* _Aim of the exercise_:
For this exercise, copy each line of the records that contains the word "clock".

# # # # #

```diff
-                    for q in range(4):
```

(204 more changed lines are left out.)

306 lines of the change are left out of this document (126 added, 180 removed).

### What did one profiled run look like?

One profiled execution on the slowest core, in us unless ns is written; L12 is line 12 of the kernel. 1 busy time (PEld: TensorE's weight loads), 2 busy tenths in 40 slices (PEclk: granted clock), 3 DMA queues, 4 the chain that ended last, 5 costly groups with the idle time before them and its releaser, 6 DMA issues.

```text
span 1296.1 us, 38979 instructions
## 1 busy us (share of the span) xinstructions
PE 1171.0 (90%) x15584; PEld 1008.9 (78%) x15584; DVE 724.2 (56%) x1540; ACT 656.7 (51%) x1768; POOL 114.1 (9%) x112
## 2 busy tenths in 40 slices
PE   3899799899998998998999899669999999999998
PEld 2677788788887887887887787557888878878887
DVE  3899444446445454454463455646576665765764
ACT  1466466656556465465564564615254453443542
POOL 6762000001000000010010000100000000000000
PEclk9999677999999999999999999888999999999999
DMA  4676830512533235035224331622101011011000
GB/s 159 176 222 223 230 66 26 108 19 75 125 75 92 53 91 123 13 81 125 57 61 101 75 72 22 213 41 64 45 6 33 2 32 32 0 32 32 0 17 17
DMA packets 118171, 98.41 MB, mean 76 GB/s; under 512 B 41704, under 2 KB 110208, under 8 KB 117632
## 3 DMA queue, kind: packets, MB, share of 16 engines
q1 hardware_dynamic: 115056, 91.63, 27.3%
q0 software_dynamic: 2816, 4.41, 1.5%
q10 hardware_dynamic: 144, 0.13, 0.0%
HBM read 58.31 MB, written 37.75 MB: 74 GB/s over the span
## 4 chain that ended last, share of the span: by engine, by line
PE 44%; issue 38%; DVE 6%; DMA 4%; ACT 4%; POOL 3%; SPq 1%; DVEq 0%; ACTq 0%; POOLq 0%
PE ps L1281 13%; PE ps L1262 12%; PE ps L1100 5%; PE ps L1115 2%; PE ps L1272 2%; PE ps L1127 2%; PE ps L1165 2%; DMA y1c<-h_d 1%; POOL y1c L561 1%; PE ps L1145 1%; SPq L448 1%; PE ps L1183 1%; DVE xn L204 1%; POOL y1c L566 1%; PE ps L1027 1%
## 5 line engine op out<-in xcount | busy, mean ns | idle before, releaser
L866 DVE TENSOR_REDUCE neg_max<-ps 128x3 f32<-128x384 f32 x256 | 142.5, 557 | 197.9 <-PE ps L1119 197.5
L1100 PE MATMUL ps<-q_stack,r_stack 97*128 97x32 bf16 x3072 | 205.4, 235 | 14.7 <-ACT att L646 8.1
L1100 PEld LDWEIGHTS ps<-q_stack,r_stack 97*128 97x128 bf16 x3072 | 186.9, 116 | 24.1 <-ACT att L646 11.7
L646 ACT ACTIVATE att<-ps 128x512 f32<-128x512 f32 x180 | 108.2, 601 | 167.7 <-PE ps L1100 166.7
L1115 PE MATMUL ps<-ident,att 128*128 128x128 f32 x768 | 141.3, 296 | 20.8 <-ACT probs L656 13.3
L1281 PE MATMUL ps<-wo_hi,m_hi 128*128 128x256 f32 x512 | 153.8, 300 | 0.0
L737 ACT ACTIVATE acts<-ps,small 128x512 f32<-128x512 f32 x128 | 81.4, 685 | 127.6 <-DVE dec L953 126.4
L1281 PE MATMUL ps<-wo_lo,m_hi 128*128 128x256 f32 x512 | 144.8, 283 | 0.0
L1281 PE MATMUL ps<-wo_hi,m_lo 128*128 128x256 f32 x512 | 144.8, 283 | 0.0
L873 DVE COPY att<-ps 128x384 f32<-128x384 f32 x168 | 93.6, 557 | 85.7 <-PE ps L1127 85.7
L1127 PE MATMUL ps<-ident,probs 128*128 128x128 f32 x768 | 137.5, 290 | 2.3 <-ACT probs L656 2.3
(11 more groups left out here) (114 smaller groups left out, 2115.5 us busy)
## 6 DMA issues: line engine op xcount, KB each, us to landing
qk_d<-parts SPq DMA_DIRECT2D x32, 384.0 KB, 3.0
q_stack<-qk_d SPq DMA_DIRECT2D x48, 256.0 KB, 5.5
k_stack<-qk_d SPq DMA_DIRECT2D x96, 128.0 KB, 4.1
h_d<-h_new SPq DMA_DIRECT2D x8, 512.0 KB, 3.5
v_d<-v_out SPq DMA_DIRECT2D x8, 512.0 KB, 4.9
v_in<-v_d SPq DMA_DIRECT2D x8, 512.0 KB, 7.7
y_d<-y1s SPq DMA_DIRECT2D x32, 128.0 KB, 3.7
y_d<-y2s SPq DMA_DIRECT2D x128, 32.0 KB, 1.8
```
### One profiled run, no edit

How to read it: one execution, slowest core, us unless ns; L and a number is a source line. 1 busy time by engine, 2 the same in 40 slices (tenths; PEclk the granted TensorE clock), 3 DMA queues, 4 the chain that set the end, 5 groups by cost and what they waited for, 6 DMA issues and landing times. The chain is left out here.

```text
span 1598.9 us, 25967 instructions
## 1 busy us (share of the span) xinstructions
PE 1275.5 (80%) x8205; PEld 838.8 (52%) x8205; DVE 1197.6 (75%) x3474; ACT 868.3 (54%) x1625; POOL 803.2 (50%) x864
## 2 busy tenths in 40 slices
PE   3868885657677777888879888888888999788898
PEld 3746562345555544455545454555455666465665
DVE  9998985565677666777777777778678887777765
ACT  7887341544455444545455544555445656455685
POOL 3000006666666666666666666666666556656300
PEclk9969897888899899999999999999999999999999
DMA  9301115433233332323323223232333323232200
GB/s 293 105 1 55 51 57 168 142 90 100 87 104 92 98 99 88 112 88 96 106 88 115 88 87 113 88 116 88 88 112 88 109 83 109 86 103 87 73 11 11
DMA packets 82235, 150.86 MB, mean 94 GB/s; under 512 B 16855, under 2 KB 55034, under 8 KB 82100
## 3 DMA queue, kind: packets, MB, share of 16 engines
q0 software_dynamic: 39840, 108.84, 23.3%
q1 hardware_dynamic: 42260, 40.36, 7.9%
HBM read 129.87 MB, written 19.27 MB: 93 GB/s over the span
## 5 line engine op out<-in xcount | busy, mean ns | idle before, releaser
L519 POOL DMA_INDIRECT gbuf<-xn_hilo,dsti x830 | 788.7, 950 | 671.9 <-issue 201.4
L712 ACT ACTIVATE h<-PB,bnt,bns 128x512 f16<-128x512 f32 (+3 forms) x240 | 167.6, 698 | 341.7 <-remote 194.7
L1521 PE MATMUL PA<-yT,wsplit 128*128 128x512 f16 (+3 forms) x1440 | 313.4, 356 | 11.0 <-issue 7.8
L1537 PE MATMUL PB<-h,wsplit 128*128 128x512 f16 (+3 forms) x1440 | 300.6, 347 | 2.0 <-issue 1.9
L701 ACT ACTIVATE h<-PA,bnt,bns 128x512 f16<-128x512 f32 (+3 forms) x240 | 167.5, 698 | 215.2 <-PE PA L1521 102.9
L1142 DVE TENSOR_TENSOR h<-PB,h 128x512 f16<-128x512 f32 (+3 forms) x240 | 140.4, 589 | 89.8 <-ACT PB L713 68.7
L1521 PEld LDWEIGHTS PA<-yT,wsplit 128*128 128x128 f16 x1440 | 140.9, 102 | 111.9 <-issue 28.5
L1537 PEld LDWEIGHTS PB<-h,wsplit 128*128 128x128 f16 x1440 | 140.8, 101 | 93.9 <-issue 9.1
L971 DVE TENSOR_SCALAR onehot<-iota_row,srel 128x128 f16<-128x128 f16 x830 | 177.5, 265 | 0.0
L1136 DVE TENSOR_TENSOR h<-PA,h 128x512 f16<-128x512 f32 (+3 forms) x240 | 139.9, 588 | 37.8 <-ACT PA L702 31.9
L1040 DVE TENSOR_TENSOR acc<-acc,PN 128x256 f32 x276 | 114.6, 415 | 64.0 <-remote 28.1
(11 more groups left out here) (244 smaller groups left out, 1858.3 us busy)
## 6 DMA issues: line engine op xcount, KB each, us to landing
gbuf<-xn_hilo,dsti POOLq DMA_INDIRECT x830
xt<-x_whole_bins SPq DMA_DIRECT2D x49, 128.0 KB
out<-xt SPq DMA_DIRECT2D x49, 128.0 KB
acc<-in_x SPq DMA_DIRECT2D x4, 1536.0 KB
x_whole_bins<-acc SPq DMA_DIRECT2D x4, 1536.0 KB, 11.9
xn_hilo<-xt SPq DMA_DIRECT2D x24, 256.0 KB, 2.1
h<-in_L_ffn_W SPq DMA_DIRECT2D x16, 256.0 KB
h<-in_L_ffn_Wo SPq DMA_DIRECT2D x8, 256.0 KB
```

# # # # #

* _Expected answer_:
One profiled execution on the slowest core, in us unless ns is written; L12 is line 12 of the kernel. 1 busy time (PEld: TensorE's weight loads), 2 busy tenths in 40 slices (PEclk: granted clock), 3 DMA queues, 4 the chain that ended last, 5 costly groups with the idle time before them and its releaser, 6 DMA issues.
How to read it: one execution, slowest core, us unless ns; L and a number is a source line. 1 busy time by engine, 2 the same in 40 slices (tenths; PEclk the granted TensorE clock), 3 DMA queues, 4 the chain that set the end, 5 groups by cost and what they waited for, 6 DMA issues and landing times. The chain is left out here.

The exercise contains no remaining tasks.